It was cold when Farge reached the crest of the hill where the Roman remains still showed. The old bitch trailed behind him for the last half-mile, her tongue lolling from her mouth, her eyes reproachful. An old staghound which the kennels had spared for the Farges, Meg had been Julian's since moving to Newdyke. To his right the dark shoulder of Dunkery swept upwards, deep purple on the skyline, fiery sepia where the last light fell. Merging into the invisible combes and distant woods, the great sweep of the beacon hill was silhouetted against the darkening sky, not stark and cruel but with a warm welcome Farge always sensed when he came to it. Exmoor was as friendly as Dartmoor was mysterious and aloof.
Farge lay down, his back against one of the rocks on the ancient Exmoor barrow. Meg crept into the crook of his arm, her muzzle nuzzling against his thigh. Her grizzled face looked up at him, her brown eyes telling him that she was glad to have him home. She grunted with contentment as he fondled her soft muzzle; above him a gull mewed in the darkness as it flapped in from the sea. There would be wind tomorrow.
And tomorrow he must make his phone call to FOSM. Now, up here, he must make the decision. It was considerate of Rackham to allow him the choice: it would have been so easy to have assumed that his cos would automatically accept orders for even the most hazardous of patrols. This must be a very special job, for histrionics were anathema to Rackham.

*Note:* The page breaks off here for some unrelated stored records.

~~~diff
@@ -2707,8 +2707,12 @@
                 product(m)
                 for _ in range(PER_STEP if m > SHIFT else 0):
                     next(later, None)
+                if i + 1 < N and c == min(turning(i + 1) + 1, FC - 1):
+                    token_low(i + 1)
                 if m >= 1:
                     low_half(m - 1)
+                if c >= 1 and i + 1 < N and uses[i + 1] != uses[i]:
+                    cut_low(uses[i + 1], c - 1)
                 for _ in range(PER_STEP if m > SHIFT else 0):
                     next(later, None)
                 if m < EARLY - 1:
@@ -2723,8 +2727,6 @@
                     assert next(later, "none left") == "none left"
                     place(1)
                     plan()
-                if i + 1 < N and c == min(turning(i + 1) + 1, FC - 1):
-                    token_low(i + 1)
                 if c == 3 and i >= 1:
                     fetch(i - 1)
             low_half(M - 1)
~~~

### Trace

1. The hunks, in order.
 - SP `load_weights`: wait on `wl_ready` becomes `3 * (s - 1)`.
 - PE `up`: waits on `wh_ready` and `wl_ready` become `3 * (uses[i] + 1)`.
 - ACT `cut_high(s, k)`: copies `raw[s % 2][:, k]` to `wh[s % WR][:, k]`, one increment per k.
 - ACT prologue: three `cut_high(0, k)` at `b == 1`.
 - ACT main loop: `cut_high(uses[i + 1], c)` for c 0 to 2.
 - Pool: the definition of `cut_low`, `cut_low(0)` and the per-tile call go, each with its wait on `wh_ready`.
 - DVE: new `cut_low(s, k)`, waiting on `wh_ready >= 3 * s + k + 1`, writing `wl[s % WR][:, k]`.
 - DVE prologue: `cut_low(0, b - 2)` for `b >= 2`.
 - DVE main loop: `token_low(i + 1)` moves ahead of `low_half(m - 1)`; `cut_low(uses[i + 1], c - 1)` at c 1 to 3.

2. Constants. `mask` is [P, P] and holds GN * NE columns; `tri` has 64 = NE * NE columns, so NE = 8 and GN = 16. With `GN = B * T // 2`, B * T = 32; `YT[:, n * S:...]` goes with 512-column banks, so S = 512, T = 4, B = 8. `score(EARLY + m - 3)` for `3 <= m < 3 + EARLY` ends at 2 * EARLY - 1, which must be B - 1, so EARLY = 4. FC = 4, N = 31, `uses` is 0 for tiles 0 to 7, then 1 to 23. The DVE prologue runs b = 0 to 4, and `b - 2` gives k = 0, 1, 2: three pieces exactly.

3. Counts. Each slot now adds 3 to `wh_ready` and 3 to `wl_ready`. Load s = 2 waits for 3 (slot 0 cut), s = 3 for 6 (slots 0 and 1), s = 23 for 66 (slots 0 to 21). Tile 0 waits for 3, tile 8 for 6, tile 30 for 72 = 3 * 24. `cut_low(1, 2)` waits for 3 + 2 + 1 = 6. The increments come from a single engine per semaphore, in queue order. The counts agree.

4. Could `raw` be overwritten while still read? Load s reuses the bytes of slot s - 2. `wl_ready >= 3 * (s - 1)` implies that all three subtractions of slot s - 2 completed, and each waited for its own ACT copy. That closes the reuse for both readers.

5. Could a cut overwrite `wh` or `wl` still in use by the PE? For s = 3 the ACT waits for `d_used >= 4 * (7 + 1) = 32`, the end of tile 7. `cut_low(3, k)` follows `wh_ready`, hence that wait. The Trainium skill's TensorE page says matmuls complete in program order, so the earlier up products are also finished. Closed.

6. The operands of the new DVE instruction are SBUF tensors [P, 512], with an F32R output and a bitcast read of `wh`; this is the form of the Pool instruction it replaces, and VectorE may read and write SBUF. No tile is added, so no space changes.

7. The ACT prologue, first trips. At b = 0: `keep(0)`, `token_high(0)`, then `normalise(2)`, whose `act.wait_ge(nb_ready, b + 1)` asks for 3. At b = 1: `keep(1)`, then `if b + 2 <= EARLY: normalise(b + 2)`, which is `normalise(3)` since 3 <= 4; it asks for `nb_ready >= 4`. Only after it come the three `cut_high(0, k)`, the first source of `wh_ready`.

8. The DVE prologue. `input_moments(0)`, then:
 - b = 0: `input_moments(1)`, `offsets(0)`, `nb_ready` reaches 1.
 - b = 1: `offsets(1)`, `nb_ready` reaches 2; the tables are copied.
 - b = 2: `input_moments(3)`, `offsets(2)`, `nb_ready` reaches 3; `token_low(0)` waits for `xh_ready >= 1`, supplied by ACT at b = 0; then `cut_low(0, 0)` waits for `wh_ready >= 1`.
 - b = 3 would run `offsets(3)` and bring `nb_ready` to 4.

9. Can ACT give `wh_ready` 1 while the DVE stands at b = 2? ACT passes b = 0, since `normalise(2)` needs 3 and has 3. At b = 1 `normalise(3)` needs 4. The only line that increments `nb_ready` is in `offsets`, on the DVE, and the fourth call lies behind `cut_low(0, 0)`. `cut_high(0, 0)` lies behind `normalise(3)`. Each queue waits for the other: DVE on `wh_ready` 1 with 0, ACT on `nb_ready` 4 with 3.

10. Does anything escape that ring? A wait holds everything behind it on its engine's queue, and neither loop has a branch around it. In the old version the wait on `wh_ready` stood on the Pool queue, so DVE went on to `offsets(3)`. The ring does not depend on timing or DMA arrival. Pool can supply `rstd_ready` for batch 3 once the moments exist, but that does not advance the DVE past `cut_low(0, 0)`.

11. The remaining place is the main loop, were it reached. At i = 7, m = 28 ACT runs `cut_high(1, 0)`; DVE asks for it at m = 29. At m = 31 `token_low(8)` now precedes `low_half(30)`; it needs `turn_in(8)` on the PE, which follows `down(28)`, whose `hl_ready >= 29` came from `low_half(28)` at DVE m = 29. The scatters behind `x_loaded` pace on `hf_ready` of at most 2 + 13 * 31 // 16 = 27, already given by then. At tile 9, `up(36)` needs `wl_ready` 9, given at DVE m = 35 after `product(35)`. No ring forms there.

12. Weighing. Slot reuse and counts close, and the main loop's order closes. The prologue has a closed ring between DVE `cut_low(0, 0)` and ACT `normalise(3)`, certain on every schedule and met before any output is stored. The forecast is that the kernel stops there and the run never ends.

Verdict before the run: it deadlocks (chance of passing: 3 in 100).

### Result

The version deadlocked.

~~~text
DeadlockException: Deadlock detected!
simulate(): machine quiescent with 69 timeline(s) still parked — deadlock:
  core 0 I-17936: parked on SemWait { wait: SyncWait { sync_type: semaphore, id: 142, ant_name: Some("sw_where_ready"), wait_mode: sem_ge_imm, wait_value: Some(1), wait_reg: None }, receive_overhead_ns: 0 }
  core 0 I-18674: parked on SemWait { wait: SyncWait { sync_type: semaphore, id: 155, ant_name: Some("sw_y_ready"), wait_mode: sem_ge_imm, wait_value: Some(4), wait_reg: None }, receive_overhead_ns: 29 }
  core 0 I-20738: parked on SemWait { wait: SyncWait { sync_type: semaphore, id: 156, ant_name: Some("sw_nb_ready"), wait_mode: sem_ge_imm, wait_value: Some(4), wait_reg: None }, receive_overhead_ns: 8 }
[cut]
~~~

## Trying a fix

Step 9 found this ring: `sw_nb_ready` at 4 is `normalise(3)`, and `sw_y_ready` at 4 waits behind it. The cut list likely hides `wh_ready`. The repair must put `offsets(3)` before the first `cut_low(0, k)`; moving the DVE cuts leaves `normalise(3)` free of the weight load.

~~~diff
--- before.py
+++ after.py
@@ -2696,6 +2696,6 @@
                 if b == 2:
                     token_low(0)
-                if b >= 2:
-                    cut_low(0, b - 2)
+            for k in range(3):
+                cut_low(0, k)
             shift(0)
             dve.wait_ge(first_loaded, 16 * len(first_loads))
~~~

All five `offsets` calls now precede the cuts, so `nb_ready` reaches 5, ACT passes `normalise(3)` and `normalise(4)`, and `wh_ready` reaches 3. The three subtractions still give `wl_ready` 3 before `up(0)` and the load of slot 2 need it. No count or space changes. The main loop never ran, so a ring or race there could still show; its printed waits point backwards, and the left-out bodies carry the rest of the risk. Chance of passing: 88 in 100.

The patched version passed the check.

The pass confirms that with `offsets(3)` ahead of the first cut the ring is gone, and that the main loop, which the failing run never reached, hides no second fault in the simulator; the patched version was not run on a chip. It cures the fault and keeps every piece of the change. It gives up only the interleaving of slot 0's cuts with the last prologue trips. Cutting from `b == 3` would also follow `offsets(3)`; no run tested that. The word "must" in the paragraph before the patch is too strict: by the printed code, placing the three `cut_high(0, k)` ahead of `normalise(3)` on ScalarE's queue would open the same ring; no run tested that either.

Farge had left Northwood mentally and physically exhausted; his emphatic request to have Woolf-Gault replaced had left the Staff Captain unmoved. He slept for most of the journey to Taunton. After a good dinner and listening to his father's problems, he felt refreshed, better able to concentrate. He had never really known his father; his twin sister, Barbie, had been much closer, probably because she was a substitute from the earliest days for the mother whom they had never known. Barbie, born twenty minutes before Julian, had always been the bossy one. Even during those years of their childhood when a mysterious 'aunt' had been supervising the household, Barbie had been formidable. Father had not overcome his loneliness since Barbie left Newdyke on her marriage eighteen months ago. Father, a brilliant man in the industrial world, had proved incredibly insensitive among the community on Exmoor, whence he had only moved after receiving his peerage. Lord Farge was an introspective, shut-in person — and Julian realized that in some ways he must have inherited a few of his traits. This latest worry of his father's was a case in point….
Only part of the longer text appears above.